Mexican government to use church atriums for gun surrender program to combat violence

The atriums of Mexican Catholic churches will be used for the voluntary surrender of weapons in exchange for economic and legal incentives as part of a plan announced on Tuesday by the government to reduce violence.

According to the Mexican government, there is a link between the illegal trafficking of weapons—almost entirely coming from the United States—and the spiral of criminal violence that has plagued the country since late 2006, when a controversial military anti-drug offensive was launched.

“The idea is to set up areas in the church atriums where people can voluntarily surrender their weapons, and in return, they will receive financial resources based on the weapon they are turning in,” explained President Claudia Sheinbaum during her regular press conference.

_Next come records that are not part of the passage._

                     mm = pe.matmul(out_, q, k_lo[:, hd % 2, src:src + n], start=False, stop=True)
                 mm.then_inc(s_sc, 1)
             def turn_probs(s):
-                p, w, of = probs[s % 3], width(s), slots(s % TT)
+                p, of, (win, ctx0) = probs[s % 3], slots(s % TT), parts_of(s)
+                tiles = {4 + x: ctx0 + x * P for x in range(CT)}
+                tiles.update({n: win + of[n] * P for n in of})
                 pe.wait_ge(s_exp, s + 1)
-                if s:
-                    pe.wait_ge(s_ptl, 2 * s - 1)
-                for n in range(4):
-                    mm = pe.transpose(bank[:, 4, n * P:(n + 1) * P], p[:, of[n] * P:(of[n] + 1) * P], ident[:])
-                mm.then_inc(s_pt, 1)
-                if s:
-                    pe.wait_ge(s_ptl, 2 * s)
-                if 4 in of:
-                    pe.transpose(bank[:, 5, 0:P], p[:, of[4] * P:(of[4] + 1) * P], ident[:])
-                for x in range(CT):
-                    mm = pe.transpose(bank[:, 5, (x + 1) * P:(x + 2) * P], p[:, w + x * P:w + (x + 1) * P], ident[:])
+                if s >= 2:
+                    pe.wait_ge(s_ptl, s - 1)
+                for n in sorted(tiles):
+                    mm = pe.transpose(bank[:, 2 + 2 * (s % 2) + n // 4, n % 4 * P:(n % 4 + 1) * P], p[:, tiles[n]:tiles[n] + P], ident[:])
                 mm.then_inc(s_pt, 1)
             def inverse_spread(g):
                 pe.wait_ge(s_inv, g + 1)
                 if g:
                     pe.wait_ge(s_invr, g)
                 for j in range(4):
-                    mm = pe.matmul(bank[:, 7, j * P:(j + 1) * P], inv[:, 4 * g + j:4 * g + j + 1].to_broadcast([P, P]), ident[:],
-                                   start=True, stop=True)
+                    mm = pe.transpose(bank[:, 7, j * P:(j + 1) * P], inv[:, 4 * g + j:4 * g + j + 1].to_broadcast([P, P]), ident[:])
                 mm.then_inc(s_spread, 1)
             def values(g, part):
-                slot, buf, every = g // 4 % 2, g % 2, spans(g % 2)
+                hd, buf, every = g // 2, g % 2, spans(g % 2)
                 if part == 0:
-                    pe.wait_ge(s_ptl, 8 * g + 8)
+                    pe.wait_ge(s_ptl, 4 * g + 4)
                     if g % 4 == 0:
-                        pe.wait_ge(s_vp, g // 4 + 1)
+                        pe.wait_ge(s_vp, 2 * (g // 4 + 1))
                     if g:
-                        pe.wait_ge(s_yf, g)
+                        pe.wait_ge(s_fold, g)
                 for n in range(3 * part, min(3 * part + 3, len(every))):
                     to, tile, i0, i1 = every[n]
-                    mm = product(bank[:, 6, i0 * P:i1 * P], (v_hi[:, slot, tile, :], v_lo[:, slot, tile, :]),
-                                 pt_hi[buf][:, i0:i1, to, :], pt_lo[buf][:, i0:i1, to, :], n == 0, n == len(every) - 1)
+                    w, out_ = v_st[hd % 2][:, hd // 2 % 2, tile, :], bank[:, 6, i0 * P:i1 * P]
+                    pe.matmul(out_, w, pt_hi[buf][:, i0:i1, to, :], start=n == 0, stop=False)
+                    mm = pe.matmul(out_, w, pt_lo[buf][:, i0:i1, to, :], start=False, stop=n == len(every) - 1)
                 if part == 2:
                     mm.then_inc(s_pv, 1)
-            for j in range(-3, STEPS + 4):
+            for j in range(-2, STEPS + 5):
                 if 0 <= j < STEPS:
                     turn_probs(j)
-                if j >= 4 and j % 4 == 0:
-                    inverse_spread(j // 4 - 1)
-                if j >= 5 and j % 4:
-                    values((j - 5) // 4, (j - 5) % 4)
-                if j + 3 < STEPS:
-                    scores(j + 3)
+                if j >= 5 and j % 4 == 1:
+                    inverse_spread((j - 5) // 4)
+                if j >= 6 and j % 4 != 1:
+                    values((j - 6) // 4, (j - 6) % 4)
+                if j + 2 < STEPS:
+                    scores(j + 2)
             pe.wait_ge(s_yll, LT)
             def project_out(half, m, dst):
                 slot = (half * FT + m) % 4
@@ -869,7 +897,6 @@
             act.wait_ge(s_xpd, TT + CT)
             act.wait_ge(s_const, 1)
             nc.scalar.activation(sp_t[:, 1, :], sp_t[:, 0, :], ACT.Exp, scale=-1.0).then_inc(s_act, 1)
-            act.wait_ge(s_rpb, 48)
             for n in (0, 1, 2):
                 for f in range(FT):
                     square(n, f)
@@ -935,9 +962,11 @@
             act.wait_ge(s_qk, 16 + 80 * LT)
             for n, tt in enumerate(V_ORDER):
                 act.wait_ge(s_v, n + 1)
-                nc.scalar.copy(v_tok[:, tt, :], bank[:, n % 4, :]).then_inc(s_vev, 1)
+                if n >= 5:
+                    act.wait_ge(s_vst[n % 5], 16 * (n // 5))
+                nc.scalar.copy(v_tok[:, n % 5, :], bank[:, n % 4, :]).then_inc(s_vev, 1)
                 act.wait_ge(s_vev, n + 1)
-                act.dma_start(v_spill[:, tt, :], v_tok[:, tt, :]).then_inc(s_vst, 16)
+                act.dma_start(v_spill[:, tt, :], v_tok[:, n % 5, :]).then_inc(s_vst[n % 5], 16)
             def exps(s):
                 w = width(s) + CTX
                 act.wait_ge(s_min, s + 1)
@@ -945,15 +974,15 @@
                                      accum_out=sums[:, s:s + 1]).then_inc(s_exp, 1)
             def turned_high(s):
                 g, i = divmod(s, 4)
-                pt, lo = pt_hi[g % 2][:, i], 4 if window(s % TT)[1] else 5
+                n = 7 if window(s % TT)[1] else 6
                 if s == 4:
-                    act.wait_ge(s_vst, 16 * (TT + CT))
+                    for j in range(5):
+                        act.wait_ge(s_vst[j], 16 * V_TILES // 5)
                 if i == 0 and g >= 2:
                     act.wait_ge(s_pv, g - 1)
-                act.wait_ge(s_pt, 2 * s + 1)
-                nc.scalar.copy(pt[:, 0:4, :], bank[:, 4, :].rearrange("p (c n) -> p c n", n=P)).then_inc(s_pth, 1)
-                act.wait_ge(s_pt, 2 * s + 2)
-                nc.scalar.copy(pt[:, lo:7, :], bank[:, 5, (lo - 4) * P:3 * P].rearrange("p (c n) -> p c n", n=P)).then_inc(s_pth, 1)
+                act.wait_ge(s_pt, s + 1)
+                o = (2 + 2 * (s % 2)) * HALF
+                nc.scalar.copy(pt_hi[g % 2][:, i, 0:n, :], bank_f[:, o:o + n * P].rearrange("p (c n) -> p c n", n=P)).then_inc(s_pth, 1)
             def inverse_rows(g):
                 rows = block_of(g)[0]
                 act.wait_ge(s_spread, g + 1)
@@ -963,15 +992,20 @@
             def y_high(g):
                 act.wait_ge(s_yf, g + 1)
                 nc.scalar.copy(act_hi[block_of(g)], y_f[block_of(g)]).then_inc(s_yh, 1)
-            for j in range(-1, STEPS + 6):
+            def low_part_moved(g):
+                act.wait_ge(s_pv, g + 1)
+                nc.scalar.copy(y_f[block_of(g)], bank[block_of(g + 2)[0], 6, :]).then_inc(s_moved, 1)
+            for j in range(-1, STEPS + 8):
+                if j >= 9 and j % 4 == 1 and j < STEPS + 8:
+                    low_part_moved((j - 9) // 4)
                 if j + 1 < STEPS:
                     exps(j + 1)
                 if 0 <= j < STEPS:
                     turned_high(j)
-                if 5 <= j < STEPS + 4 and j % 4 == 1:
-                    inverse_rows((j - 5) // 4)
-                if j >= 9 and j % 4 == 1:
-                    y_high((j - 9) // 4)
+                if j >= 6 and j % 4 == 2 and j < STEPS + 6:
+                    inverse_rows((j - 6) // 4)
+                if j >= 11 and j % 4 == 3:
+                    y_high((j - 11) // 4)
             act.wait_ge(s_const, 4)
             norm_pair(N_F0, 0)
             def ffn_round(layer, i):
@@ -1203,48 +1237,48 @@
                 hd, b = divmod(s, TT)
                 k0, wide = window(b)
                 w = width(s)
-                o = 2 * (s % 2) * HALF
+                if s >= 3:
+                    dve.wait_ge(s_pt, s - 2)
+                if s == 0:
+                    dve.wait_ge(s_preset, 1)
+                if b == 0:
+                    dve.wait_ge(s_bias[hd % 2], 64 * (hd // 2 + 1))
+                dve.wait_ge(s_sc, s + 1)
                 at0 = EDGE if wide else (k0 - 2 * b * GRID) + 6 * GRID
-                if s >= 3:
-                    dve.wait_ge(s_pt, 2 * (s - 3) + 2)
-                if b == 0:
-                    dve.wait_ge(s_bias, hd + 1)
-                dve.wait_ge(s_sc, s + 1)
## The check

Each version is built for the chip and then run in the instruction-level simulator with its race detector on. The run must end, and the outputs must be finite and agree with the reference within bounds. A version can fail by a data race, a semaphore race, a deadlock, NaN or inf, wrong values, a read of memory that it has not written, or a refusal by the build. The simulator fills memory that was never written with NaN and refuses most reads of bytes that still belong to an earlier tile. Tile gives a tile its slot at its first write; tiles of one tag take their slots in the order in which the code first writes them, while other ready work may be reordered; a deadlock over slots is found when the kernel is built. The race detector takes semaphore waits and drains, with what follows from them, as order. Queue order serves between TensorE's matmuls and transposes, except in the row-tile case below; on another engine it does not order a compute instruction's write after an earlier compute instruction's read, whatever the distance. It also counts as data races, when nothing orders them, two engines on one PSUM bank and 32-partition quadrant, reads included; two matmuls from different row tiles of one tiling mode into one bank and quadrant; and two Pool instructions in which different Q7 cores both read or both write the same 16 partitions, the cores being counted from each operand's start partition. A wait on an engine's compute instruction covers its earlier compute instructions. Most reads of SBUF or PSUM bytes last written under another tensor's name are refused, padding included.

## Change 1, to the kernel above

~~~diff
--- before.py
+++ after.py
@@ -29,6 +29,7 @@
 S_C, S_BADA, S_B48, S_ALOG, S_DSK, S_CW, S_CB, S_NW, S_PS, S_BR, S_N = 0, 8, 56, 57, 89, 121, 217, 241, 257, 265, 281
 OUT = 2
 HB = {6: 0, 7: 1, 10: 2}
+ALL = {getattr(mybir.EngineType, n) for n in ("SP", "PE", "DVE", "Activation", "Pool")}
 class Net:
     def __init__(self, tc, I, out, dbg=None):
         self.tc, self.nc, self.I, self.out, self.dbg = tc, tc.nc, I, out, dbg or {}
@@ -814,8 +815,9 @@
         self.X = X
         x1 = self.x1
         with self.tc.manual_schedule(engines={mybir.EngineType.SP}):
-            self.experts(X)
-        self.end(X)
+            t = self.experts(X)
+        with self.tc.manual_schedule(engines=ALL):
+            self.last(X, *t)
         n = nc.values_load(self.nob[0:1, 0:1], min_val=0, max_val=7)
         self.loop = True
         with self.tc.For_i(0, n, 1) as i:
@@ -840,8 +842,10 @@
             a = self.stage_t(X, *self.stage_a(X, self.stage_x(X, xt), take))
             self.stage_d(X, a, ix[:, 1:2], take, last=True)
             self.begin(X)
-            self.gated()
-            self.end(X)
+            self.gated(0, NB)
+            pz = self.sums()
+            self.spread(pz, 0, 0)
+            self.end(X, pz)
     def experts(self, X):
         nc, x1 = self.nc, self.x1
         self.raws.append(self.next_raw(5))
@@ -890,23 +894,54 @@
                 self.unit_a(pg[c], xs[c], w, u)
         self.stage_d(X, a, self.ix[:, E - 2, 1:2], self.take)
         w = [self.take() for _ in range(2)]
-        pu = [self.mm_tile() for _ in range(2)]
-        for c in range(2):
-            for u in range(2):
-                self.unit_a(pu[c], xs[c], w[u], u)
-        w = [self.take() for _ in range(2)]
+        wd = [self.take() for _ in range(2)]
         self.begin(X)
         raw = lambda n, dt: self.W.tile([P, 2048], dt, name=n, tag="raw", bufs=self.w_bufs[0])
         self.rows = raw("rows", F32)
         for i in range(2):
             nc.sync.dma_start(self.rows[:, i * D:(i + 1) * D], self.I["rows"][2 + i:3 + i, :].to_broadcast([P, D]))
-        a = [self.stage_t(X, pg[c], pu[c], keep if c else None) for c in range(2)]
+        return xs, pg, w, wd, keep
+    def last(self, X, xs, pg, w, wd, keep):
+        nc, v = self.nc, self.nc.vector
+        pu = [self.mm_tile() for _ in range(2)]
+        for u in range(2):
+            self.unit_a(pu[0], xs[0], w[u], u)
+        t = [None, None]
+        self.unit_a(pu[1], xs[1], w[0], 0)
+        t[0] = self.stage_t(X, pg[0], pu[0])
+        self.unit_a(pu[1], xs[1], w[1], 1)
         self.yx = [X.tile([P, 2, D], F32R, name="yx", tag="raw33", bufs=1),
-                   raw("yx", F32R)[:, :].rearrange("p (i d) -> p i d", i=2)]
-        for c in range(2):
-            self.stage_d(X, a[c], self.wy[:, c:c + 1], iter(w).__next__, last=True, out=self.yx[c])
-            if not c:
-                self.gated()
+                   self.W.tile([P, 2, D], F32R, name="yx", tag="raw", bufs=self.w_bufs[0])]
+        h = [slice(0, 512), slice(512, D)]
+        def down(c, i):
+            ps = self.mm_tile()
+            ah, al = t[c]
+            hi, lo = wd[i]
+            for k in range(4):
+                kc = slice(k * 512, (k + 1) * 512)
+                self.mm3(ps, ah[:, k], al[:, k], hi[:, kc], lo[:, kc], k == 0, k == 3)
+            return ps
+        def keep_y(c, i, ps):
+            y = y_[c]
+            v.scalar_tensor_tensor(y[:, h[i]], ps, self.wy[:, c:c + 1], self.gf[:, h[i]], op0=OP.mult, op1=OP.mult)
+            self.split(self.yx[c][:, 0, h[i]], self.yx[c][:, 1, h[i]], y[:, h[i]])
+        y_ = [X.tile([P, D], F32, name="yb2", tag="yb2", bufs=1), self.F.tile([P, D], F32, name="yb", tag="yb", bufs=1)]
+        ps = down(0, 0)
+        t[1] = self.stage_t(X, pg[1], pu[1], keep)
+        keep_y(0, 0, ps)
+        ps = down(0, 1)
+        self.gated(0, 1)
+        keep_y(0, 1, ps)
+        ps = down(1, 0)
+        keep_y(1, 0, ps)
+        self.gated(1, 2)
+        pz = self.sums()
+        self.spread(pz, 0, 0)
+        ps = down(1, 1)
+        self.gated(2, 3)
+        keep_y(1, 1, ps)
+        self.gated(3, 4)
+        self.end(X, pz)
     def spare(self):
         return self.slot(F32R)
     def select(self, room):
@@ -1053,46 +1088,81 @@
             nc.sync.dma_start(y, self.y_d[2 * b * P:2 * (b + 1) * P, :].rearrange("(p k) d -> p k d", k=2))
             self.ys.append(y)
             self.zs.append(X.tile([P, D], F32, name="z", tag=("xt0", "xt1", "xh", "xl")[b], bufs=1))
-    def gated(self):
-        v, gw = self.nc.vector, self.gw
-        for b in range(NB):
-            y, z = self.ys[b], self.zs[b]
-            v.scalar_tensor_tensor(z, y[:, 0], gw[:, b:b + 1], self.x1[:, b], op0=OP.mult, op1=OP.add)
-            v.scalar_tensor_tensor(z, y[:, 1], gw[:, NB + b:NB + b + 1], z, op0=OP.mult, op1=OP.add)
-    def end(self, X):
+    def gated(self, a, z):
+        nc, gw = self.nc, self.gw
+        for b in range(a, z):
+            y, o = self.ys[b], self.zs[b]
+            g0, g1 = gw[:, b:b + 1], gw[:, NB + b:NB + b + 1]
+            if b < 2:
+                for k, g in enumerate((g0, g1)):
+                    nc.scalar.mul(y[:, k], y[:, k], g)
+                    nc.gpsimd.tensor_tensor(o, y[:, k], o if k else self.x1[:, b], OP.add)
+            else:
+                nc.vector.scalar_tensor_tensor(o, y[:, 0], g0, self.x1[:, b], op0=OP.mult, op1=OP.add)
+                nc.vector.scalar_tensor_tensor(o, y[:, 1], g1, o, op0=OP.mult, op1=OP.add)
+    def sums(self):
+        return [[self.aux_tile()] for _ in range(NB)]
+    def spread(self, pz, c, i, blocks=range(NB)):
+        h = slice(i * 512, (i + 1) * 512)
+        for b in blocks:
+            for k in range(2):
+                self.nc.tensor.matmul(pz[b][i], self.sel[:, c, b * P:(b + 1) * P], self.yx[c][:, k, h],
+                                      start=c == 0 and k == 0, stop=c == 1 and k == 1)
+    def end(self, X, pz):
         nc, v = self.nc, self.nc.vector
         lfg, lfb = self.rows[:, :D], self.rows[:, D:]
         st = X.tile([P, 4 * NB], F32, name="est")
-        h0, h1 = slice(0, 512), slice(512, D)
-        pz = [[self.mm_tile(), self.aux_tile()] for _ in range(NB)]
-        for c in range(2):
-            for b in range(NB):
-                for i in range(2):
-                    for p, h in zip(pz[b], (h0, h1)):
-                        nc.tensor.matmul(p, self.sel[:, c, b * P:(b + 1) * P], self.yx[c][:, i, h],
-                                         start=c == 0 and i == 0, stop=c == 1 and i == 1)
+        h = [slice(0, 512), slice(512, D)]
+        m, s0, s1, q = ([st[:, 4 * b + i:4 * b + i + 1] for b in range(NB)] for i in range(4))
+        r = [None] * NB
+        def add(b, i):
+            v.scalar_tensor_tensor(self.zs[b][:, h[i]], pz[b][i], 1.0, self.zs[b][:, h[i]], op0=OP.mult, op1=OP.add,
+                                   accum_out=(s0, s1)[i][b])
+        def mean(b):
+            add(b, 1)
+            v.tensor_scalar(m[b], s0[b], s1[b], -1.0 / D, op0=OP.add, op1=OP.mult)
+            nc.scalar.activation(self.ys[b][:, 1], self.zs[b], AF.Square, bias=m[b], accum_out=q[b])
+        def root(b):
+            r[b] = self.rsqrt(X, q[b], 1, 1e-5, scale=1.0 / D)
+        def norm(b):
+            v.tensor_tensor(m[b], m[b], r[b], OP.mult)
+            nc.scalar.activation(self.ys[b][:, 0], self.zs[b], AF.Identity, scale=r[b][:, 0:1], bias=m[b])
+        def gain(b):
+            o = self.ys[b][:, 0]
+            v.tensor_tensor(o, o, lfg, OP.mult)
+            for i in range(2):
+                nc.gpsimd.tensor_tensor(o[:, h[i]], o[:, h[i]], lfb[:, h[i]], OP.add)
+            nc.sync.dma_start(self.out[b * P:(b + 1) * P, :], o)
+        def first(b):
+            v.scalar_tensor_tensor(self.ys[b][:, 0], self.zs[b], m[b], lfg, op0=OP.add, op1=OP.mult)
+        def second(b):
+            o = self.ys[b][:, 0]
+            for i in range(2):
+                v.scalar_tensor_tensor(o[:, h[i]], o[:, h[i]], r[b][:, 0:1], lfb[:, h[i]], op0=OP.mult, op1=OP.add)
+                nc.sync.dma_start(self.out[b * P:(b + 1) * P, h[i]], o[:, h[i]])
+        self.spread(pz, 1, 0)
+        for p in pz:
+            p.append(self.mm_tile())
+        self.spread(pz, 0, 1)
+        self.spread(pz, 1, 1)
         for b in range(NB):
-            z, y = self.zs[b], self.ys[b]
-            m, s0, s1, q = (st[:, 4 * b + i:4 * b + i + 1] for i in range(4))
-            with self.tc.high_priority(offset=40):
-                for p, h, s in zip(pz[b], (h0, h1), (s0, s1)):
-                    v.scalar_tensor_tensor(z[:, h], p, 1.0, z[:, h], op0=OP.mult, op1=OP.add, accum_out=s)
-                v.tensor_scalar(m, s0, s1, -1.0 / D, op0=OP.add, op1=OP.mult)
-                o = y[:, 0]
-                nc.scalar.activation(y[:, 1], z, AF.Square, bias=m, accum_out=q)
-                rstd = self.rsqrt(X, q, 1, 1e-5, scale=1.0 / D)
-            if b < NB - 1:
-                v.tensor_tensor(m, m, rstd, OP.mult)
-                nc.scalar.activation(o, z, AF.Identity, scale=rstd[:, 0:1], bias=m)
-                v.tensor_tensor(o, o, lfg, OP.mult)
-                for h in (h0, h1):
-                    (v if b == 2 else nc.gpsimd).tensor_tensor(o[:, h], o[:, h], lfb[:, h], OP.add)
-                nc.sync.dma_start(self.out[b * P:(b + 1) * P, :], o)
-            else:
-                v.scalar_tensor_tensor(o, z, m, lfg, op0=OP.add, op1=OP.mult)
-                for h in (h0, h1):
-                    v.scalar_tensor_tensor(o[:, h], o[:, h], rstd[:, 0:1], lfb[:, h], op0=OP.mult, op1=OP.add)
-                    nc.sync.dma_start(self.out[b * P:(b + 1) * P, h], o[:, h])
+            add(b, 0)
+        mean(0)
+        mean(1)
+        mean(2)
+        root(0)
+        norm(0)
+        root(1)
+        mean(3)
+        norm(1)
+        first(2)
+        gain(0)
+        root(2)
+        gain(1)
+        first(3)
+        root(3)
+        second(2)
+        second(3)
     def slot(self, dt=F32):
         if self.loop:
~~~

The left-wing leader emphasized that the program, called “Yes to Disarmament, Yes to Peace,” guarantees that those who surrender their weapons will not face any “investigation.”

“What we want is to disarm. This will be implemented next year. We also did it in Mexico City, and it had significant results,” added the former mayor of the capital, with a population of 9.2 million.

The disarmament plan is part of the government’s “comprehensive security strategy,” one of whose pillars is promoting a culture of peace, especially in regions severely affected by organized crime violence, Sheinbaum pointed out.

More than 450,000 people have been murdered in Mexico since the government launched its military-led anti-drug operation, alongside about 100,000 people who have gone missing.

Despite being a secular state, the Mexican Catholic Church has played a key role in efforts to contain violence, with priests acting as mediators between citizens and criminals. Several clergy members have been killed for this cause.

Just last week, the Catholic hierarchy called on cartels to declare a truce in their violent actions during the celebration of the Virgin of Guadalupe on December 12 and the upcoming Christmas holidays.